One reason that contributes to cost inefficiencies is excessive administrative spending, such as billing and insurance-related (BIR) costs. These overhead costs include payment processing, claims reconciliation, and claims submissions. Insurance companies come in as they take the largest share of the BIR costs. Simultaneously, healthcare providers receive their share of the administrative costs for their role in the medical billing process.

According to McKinsey & Company, using automation and streamlining BIR processes can reduce administrative spending by 30%. Instead of relying on human labor, using technologies such as claims processing software can speed up the process, decrease cost, and increase payor productivity.

pile of pills

Expensive drug prices

Precision medicine and specialty pharmaceuticals play a huge role in the high cost of prescription drugs in the U.S. Specialty drugs resulted from experimental therapies that aim to treat chronic conditions, cancers, and autoimmune diseases. Pharmaceutical companies conduct therapies that use important genetic data and complicated procedures to carry out a highly targeted and personalized treatment.

Because of the complex development and distribution of prescription drugs, pharmaceuticals turn to drug pricing strategies. Drug manufacturers do this by creating a price list based on a drug’s estimated value. In turn, manufacturers adjust the price list depending on the drug demand. Unfortunately, the U.S. has few regulations to prevent manufacturers from raising drug prices.

Increase in chronic disease cases

In the U.S., six out of ten adults are suffering from chronic diseases or serious conditions. These include stroke, cancer, diabetes, heart disease, and pulmonary disease.

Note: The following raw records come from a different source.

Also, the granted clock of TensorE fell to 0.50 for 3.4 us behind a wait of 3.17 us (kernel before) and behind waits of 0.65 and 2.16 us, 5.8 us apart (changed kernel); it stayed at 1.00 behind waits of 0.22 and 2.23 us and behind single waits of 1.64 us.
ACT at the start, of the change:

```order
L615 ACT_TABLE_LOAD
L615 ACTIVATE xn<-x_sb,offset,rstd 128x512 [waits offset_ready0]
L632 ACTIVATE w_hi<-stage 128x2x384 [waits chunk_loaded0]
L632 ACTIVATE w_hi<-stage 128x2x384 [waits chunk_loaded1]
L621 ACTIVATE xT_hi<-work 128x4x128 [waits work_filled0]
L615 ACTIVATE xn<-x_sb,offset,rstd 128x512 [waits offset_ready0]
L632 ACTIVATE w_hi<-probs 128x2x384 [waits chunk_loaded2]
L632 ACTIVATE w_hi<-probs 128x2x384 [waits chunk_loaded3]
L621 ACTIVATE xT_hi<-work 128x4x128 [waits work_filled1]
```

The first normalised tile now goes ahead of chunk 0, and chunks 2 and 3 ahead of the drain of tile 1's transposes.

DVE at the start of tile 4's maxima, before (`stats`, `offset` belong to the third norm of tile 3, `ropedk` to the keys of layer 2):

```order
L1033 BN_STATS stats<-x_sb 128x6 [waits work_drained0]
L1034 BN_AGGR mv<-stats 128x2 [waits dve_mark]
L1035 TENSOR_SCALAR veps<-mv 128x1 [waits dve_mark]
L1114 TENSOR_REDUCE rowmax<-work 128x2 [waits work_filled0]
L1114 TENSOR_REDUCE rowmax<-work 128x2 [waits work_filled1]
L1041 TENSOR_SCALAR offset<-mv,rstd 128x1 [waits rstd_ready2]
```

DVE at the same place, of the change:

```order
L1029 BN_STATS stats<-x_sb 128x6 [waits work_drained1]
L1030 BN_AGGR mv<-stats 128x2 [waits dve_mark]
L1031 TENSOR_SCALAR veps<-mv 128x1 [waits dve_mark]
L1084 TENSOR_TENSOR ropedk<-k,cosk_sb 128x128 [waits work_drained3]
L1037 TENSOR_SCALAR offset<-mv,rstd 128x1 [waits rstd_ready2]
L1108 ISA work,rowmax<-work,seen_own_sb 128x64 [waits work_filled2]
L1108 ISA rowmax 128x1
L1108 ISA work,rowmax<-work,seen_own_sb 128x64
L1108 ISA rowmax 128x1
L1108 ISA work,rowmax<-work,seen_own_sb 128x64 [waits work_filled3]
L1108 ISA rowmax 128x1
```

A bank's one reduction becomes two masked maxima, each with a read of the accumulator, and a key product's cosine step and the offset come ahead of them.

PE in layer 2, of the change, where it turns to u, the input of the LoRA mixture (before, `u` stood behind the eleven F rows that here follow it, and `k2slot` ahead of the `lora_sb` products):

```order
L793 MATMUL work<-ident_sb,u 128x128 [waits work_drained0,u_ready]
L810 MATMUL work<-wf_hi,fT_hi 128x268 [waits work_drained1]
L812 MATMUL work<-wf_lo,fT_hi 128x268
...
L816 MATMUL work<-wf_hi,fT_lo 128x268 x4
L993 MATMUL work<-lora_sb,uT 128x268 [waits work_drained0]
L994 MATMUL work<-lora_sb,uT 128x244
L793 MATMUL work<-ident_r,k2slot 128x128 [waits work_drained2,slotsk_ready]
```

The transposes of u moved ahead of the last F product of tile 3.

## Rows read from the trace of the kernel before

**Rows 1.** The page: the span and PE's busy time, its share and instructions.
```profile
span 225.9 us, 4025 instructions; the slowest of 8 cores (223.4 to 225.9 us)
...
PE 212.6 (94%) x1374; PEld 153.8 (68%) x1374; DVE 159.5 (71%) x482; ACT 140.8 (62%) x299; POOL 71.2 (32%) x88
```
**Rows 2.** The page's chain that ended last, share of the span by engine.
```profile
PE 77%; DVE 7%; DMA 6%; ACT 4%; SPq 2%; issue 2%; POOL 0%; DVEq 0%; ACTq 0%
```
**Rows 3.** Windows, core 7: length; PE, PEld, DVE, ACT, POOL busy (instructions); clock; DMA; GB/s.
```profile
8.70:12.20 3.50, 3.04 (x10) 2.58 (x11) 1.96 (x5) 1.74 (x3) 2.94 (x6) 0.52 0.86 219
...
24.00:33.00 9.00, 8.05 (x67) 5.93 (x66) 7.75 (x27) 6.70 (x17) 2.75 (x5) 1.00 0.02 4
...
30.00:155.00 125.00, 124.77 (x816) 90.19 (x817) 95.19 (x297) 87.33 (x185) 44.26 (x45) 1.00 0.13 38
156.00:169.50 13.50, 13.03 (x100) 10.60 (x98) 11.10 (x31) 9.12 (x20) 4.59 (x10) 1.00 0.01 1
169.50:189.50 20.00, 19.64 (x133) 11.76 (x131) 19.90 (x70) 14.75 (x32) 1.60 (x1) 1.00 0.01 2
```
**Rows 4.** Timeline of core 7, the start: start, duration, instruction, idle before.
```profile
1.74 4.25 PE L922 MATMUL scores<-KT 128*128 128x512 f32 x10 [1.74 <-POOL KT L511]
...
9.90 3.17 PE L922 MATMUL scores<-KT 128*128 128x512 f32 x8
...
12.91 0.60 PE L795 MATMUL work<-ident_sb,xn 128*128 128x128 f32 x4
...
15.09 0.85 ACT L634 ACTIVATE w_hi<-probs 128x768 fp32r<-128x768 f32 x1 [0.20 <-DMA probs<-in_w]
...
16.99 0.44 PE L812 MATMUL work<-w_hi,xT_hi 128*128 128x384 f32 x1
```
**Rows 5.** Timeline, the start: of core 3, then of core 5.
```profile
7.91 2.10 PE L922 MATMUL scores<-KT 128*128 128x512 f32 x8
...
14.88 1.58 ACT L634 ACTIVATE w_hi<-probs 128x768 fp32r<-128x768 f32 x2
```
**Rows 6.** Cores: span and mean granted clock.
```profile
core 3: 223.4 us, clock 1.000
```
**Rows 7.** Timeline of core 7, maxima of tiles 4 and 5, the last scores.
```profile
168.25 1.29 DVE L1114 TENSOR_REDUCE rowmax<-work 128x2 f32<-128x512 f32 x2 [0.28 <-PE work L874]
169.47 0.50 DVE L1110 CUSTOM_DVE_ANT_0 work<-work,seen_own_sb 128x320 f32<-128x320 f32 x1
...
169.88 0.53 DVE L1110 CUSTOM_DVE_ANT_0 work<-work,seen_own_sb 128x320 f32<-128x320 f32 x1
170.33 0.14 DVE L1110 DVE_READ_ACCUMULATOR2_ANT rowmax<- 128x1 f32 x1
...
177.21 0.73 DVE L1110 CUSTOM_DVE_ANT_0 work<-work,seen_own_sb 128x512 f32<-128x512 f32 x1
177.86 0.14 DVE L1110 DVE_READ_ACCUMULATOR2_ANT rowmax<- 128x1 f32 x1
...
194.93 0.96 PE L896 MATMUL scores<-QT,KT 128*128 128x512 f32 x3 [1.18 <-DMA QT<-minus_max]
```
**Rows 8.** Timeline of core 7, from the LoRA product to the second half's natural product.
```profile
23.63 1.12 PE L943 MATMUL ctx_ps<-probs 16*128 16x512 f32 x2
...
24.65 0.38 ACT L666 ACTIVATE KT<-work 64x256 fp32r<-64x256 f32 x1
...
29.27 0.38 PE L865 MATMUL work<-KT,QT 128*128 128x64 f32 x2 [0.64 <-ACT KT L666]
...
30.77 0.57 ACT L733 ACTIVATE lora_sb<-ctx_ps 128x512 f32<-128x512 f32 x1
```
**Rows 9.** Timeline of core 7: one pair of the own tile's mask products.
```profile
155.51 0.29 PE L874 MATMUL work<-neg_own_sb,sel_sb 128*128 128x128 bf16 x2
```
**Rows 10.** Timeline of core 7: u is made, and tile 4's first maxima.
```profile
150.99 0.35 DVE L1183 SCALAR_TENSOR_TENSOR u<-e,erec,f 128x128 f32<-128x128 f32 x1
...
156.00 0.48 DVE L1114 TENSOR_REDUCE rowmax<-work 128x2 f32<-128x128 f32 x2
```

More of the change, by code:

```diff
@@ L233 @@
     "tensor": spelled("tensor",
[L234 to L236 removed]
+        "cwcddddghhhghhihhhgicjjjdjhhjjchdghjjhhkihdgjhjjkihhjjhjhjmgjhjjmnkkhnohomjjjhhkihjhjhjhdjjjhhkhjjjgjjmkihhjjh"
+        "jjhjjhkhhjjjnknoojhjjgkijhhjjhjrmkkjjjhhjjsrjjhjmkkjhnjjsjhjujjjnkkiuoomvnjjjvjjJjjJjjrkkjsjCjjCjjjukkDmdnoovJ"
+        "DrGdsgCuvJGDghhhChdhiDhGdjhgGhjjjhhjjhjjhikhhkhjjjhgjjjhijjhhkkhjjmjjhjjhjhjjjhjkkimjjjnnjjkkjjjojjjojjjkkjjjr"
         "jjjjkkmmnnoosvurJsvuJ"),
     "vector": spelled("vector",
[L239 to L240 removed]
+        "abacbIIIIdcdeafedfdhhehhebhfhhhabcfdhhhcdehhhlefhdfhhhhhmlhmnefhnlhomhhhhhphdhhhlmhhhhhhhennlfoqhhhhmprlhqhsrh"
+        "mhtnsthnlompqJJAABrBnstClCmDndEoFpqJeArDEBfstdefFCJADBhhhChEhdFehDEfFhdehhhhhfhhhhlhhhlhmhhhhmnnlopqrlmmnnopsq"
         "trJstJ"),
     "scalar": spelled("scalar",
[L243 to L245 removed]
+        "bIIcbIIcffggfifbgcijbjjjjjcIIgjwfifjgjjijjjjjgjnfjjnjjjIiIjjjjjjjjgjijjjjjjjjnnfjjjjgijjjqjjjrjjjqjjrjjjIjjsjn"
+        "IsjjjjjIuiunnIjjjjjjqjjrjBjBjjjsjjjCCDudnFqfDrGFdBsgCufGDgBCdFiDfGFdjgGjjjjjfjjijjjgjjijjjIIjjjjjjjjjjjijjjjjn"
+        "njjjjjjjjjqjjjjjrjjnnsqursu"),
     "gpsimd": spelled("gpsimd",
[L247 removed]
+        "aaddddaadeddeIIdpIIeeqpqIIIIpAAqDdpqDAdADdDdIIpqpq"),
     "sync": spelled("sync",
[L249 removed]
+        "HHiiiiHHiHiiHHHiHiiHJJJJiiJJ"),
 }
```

Since chronic illnesses require long-term medical support, a condition may limit patients from performing regular activities. Depending on the complexity of the condition, the hospital may subject the patient to home healthcare. Because of intensive support services, caring for chronic disease patients becomes more complex while spending goes toward medical services. These include emergency care, outpatient treatments, routine visits, and drug prescriptions.

That is why medical experts often associate the treatment of chronic health conditions with high healthcare costs. But when patients delay care, they are increasing the risk of acquiring life-threatening complications. Meanwhile, those who invest in finding treatment are likely to develop long-lasting side effects. As a result, the long-term management of these side effects can also contribute to costly health expenditures.

It is no secret that the U.S. has the highest cost of healthcare system than any other country. As a patient, you have to know your options to gain access to affordable healthcare medications. Until then, physicians, legislators, and policymakers should work together to provide U.S. citizens with better access to affordable healthcare systems.